Le livre des Actes est une illustration profonde de la place du Saint Esprit. Un bouleversement profond dans l’attitude des disciples va s’opérer. Ils ne s’occupent plus « des qu’en dira-t-on ? ». En eux, il y a une force intérieure qui les pousse à sortir dehors. Ils ne craignent plus de s’adresser à la foule et même de se rendre au Temple de Jérusalem.

 

V. En guise de conclusion

Nous nous retrouvons dans cette Eglise du Sacré Cœur et le Seigneur Jésus nous invite à contempler son cœur miséricordieux. Au 17ième siècle Jésus est venu se révéler à Marguerite Marie pour faire d’elle la disciple de son cœur bien aimé.

La grande vérité de l’Evangile : Dieu nous aime et Jésus est passionné d’amour pour les hommes. Cet amour que Jésus a pour nous appelle une réponse. La grande prière de Paray le Monial : « Jésus, doux et humble de cœur, rend mon cœur semblable au tien » est tout un programme. Que le Seigneur vienne nous transformer et mettre en nous son amour pour lui et pour le monde.

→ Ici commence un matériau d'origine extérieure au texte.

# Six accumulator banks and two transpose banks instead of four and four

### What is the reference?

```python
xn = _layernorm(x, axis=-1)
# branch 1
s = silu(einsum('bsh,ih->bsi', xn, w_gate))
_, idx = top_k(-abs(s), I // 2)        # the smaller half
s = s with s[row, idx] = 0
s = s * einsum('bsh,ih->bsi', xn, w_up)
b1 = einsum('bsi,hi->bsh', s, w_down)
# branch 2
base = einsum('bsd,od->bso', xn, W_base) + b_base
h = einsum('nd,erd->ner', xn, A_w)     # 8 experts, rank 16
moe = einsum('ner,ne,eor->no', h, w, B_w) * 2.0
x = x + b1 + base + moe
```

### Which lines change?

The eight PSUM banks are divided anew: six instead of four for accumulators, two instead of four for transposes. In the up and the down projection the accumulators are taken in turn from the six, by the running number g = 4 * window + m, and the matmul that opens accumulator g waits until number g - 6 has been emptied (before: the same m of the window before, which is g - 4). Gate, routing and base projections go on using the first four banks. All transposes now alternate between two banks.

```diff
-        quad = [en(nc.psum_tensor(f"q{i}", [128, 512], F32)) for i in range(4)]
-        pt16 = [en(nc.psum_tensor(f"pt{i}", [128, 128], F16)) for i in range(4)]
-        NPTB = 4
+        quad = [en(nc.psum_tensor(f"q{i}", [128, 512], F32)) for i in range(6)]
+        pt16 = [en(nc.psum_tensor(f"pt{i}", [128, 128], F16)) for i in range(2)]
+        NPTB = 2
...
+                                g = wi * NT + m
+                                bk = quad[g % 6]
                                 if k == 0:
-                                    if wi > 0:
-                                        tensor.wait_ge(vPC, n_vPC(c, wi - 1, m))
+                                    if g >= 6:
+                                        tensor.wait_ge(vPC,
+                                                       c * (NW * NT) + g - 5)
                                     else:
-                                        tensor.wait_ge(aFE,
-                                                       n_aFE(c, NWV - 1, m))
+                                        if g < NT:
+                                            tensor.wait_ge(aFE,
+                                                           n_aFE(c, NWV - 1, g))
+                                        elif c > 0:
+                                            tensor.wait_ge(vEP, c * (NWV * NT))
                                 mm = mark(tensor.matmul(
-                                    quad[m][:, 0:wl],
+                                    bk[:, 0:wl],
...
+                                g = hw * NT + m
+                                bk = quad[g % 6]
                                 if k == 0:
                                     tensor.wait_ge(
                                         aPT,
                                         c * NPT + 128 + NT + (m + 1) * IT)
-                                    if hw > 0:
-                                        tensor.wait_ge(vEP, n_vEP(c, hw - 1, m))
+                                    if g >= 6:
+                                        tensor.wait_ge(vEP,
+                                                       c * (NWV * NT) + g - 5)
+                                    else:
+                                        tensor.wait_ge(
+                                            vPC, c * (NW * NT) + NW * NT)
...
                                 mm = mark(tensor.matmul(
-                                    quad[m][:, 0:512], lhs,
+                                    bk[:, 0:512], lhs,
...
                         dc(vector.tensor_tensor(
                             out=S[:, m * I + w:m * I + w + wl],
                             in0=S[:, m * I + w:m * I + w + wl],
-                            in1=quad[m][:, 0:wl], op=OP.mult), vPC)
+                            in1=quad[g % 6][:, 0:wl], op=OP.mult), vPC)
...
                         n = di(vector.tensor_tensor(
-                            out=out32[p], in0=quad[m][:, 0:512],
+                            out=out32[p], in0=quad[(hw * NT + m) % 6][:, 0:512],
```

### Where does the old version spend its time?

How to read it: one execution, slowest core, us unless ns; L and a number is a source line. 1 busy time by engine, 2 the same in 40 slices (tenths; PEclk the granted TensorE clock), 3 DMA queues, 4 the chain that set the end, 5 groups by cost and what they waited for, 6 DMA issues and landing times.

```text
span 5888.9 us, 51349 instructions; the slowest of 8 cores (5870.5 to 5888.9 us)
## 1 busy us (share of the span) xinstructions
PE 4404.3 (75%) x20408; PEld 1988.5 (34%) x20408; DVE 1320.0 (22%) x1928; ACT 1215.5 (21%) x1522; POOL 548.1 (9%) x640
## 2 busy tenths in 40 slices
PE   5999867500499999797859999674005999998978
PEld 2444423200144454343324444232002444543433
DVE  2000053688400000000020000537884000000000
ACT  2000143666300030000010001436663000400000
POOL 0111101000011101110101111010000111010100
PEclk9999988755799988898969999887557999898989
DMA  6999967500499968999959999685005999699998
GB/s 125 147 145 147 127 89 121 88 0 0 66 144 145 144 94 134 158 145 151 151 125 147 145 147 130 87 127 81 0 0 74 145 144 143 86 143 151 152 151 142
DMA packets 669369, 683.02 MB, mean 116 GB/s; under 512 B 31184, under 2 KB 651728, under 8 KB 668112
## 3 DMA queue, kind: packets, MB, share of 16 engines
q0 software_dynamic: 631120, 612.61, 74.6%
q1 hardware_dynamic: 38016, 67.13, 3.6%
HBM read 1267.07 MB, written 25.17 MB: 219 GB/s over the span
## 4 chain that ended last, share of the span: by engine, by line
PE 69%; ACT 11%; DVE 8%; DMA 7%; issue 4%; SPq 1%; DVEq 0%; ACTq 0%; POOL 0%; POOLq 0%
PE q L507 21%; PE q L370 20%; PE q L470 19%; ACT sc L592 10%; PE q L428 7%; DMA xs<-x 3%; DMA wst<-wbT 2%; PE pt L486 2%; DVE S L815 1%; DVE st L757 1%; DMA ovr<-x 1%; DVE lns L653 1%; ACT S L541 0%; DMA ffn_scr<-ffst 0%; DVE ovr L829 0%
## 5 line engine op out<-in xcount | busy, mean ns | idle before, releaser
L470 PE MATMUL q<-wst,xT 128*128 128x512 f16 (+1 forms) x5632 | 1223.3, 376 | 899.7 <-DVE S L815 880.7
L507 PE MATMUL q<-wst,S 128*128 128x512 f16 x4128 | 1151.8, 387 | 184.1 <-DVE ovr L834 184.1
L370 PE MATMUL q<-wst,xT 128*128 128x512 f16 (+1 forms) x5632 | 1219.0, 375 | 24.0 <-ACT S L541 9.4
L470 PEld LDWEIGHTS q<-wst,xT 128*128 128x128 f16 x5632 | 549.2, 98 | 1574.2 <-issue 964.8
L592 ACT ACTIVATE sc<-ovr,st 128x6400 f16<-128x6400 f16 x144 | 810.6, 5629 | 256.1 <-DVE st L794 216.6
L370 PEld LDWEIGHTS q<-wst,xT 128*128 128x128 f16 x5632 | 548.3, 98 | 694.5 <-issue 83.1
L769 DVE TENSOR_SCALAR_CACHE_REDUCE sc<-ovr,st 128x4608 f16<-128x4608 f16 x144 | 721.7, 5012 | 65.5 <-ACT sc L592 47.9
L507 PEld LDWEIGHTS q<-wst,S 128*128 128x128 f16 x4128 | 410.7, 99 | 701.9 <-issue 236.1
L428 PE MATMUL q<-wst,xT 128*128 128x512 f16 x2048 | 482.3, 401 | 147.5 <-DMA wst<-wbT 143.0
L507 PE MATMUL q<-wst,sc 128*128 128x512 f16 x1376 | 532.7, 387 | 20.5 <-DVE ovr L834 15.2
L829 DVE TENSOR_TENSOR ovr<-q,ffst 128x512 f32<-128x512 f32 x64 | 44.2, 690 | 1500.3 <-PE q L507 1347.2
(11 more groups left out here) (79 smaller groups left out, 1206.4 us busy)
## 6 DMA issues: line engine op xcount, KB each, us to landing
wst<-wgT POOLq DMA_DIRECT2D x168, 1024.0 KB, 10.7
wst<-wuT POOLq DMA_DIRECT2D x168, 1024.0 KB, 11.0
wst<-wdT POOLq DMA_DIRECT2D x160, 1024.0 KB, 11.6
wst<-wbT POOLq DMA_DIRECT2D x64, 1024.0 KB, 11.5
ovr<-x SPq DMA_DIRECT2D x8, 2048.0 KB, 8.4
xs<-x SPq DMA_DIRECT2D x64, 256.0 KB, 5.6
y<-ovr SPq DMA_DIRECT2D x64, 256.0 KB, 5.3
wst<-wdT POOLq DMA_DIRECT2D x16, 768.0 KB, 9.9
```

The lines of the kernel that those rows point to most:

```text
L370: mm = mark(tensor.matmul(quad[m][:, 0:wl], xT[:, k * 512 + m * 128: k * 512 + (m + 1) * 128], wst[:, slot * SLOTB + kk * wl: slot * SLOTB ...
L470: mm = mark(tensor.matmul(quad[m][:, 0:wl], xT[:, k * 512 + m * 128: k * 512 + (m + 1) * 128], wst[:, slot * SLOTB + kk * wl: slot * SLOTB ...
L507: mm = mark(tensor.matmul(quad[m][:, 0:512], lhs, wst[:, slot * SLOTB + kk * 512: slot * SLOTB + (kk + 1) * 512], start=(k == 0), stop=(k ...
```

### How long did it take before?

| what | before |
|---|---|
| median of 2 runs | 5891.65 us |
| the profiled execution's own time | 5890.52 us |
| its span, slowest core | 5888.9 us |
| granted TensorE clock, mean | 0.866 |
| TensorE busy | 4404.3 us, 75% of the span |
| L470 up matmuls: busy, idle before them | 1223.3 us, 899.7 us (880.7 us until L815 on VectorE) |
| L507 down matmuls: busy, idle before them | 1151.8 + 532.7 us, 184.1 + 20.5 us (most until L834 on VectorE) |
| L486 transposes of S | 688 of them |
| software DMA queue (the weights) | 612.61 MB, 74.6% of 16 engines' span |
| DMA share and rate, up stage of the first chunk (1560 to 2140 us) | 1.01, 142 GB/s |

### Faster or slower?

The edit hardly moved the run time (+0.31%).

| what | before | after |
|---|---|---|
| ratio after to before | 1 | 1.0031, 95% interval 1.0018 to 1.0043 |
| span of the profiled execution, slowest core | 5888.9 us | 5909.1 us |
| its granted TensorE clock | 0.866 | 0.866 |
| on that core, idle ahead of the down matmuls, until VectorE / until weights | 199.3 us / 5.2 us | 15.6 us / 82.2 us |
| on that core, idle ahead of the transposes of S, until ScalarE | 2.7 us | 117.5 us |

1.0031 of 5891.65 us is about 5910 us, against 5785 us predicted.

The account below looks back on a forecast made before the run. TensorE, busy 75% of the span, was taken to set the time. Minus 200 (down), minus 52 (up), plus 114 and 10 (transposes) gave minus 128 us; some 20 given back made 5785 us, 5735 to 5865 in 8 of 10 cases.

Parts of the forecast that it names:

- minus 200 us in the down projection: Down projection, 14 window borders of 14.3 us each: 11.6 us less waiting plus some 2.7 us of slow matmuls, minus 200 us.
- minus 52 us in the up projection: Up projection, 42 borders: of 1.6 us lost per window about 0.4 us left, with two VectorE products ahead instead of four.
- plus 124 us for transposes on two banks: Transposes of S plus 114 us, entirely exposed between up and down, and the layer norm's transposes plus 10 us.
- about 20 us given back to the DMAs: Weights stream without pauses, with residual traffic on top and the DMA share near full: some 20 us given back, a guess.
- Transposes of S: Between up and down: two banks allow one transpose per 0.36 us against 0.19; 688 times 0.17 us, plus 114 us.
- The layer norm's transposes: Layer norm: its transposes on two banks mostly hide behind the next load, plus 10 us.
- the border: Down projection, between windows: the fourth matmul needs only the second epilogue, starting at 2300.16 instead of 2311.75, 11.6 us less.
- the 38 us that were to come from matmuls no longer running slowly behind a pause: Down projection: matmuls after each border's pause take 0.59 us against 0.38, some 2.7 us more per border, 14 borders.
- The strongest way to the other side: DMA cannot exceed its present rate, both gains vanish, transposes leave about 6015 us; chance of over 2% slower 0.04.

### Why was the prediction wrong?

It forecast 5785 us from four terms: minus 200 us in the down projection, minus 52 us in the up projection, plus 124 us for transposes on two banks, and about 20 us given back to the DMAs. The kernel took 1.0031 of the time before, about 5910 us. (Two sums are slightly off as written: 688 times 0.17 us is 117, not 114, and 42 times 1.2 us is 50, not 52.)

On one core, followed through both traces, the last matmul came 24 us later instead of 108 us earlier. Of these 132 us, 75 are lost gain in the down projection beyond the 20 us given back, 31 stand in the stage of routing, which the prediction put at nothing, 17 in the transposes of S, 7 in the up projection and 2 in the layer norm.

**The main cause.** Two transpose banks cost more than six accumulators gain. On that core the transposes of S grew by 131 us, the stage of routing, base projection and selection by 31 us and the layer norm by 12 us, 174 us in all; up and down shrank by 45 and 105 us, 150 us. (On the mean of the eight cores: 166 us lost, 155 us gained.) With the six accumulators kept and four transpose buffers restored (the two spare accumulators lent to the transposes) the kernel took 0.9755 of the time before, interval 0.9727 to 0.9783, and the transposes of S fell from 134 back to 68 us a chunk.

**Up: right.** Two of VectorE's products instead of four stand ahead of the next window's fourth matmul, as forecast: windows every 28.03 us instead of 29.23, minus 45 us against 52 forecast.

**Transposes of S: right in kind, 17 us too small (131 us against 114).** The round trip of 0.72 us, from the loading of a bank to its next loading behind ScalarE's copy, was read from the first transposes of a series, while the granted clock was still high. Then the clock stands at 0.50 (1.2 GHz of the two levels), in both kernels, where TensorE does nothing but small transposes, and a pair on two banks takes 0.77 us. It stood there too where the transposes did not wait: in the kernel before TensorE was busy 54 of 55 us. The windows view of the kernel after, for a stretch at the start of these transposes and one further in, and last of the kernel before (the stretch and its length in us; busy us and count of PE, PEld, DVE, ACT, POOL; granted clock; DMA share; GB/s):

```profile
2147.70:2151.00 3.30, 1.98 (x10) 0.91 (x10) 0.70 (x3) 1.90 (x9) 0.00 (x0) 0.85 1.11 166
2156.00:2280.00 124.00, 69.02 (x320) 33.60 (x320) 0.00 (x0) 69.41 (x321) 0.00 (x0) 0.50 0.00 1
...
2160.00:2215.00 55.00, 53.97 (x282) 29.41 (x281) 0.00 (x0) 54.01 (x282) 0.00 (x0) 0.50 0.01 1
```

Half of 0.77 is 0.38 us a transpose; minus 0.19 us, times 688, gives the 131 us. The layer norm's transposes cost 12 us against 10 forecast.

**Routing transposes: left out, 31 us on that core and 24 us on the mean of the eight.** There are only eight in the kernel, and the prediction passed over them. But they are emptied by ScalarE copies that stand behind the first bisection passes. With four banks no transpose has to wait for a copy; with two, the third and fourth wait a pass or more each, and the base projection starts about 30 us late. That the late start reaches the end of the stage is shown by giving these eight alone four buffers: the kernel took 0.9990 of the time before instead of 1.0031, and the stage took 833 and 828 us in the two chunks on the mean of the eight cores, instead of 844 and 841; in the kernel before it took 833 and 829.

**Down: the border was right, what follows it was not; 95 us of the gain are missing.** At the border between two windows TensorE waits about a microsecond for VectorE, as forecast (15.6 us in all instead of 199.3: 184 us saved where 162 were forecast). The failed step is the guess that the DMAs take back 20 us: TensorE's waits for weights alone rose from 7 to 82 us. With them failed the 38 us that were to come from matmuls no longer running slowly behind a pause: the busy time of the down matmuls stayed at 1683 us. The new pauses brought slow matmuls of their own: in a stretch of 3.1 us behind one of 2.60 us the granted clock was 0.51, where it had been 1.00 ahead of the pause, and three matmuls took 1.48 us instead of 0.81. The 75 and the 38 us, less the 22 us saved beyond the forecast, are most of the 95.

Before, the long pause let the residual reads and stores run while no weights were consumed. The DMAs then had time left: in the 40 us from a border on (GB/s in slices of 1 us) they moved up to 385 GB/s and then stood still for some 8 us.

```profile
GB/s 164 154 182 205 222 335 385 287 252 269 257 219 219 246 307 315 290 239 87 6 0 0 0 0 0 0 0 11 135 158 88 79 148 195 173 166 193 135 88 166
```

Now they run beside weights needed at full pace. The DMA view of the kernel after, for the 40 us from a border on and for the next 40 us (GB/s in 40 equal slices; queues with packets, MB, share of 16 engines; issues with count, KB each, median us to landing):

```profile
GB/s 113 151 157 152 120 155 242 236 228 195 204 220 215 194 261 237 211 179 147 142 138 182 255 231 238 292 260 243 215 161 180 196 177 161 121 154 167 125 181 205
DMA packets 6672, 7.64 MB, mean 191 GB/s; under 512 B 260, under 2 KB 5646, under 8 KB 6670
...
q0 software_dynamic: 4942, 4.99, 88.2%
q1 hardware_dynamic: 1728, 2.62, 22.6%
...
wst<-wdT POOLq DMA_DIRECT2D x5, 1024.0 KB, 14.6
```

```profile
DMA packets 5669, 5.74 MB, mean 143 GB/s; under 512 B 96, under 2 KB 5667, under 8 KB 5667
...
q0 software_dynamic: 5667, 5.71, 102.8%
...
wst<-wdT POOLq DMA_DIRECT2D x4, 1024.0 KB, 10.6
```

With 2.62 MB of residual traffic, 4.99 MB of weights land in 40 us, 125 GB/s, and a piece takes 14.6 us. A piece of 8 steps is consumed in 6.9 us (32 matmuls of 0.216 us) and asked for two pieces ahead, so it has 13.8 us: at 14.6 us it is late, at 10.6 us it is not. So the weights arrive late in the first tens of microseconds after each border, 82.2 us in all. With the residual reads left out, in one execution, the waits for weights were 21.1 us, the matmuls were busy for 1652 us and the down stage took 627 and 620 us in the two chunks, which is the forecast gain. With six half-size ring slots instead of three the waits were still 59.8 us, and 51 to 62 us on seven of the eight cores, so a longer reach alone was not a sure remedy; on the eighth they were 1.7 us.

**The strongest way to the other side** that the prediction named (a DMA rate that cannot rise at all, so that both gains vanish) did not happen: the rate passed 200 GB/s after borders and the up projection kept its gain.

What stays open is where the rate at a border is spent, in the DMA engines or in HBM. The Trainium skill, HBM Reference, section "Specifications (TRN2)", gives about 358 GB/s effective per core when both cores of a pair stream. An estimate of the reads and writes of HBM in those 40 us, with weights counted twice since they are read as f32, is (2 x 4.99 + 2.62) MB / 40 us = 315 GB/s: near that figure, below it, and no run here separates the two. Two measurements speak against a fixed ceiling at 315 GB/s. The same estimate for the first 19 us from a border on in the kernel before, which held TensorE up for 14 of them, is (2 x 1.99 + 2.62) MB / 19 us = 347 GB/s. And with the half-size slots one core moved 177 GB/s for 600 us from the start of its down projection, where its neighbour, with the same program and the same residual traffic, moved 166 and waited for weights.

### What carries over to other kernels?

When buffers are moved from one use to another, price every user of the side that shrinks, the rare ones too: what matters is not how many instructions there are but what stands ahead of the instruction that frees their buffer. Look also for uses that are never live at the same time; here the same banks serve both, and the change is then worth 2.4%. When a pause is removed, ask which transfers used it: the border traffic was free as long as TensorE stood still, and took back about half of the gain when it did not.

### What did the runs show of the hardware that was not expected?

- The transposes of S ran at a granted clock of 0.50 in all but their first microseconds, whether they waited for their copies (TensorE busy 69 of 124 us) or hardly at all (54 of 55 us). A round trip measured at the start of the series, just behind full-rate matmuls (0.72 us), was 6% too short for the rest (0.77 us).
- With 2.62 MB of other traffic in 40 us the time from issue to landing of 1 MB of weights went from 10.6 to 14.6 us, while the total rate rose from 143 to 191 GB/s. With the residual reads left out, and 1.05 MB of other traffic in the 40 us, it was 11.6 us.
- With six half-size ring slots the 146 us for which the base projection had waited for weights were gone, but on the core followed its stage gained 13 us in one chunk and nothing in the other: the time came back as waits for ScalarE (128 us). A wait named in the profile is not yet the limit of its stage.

En cette année de la miséricorde, le Pape François nous rappelle avec force qu’il n’y a aucun péché que le Seigneur ne puisse effacer, si ce n’est celui de ne pas croire que Dieu puisse nous pardonner. Ce soir, qui que nous soyons, même si notre passé est tumultueux, le Seigneur lui-même veut nous transformer et nous revêtir du vêtement des noces. Il nous demande de croire plus en l’amour de Dieu pour nous qu’au jugement que nous portons sur nous-même. Il nous invite à croire que Dieu veut et peut nous faire ce cadeau de pardon car Il veut faire en nous toute chose nouvelle.

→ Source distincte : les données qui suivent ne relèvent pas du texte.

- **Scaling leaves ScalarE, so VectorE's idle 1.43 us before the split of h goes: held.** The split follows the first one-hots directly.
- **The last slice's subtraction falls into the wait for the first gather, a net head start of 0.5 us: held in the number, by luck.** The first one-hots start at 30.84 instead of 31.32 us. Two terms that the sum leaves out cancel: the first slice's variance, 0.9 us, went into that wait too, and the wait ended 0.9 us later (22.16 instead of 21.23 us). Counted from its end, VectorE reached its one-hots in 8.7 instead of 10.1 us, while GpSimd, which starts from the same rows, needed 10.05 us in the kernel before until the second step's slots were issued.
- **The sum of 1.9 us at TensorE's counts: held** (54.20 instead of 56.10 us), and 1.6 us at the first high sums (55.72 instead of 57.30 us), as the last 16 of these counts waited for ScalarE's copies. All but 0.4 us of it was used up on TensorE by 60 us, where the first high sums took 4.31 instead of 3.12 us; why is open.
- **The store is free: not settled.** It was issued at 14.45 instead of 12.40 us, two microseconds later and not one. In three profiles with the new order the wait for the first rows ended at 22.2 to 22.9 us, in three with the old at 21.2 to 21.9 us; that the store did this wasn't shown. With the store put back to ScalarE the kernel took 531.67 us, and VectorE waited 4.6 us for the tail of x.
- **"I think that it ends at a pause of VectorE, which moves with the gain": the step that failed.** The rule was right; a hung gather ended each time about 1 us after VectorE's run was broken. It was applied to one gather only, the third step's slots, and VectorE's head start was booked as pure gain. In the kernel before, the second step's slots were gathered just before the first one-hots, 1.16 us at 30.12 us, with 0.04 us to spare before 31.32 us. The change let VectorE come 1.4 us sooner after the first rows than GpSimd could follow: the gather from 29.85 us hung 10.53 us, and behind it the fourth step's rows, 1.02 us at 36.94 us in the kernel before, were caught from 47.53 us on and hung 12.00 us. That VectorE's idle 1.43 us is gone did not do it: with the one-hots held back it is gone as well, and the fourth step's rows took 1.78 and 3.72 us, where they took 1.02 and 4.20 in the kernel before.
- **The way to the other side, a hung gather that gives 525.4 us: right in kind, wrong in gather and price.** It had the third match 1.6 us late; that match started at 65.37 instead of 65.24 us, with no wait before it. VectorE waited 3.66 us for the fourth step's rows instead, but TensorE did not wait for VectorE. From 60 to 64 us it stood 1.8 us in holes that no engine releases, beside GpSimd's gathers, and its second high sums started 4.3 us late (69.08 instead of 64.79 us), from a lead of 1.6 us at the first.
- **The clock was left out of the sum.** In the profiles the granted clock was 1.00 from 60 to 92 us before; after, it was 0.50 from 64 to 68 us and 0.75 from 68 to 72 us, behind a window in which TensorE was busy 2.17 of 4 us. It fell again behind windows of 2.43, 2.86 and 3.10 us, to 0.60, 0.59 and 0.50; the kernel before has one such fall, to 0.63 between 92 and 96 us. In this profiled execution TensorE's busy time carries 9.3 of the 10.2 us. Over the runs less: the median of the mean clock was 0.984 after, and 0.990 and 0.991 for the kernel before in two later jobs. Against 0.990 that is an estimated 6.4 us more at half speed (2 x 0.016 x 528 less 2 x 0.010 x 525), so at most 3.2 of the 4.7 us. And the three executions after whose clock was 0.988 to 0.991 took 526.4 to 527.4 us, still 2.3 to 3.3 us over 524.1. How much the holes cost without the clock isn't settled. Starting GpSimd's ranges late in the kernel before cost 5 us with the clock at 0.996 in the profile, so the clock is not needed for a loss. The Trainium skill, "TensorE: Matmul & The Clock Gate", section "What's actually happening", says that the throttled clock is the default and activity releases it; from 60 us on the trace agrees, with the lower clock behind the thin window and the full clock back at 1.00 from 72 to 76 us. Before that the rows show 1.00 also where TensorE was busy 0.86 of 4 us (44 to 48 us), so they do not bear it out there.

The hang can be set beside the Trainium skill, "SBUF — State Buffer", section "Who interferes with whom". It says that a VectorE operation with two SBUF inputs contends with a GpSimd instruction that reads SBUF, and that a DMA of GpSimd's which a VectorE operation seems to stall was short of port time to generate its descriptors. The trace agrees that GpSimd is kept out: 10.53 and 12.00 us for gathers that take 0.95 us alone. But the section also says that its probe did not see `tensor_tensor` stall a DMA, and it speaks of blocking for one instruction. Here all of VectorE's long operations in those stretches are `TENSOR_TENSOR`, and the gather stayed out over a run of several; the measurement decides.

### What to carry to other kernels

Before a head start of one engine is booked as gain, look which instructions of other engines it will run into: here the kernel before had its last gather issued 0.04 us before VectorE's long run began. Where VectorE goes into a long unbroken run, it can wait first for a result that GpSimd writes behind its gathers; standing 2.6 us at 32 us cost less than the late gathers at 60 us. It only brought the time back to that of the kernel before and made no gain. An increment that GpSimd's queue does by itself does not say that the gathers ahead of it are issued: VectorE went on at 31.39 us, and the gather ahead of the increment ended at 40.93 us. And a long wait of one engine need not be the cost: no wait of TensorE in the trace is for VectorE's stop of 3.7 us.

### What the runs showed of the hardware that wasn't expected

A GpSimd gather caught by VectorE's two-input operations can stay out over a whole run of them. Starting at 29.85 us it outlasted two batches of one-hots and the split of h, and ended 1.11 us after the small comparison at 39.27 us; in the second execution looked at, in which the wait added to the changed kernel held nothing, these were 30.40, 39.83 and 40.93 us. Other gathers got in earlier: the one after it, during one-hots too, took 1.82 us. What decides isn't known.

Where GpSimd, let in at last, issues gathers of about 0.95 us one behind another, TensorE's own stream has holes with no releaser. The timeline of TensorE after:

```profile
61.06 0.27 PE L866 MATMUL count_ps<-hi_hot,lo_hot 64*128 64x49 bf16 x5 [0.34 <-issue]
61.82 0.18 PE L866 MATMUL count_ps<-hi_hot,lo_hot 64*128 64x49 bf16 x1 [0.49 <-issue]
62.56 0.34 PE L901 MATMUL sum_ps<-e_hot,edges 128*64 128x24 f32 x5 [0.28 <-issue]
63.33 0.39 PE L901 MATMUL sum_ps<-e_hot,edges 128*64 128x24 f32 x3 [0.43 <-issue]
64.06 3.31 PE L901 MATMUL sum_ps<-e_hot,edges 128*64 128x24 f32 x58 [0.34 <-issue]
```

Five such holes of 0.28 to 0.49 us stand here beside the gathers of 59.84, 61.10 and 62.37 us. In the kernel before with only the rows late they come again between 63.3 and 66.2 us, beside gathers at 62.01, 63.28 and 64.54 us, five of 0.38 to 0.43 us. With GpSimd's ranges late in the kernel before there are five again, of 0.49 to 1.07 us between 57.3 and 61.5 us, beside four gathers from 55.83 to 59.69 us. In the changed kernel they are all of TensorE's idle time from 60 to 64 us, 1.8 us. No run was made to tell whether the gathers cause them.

Il n’y a aucun péché, aussi noir soit-il que Dieu ne puisse pardonner en nous. Il dépend de nous d’accueillir sa miséricorde. La différence entre Pierre et Judas ne tient pas dans la gravité de la faute, mais dans le fait que Pierre n’a jamais désespéré en l’amour de Jésus à son égard. « Seigneur tu sais tout, tu sais bien que je t’aime » dira Pierre à Jésus Ressuscité au bord du Lac de Galilée. Jésus n’est pas venu pour nous condamner il est venu pour nous sauver. Cependant il ne peut nous sauver sans nous.

Tous les médias nous distillent leur lot de mauvaises nouvelles. Dieu ne veut qu’aucun homme ne soit perdu et il nous invite à faire de chacun de nous ses coopérateurs. Il nous invite à une véritable révolution du regard. Il nous invite à rendre grâce à Dieu et à prier pour les pécheurs. Ce soir le Seigneur nous invite à prier pour Daech, à prier pour tous ceux qui détruisent la planète, à prier pour ceux qui ont fait des systèmes financiers un dieu. Ce mois-ci dans une intention de prière le pape François nous a demandé de prier pour les petits exploitants agricoles afin que tout le monde puisse vivre.

A Marguerite Marie le Seigneur a montré son cœur qui a tant aimé les hommes mais qui ne reçois que des ingratitudes. Ce soir le Seigneur nous invite à lui rendre amour pour amour. Je sais que tout à l’heure vous allez vivre l’heure sainte selon la troisième demande que le Christ fit à Marguerite Marie.

« Toutes les nuits du jeudi au vendredi je te ferai participer à cette mortelle tristesse que j’ai voulu ressentir au jardin des Oliviers… Pour m’accompagner dans cette humble prière que je présentais à mon Père parmi toutes mes angoisses, tu te lèveras entre onze heures et minuit pour de prosterner une heure avec moi… »  (page 88) Que le Seigneur vous accompagne dans cette humble prière.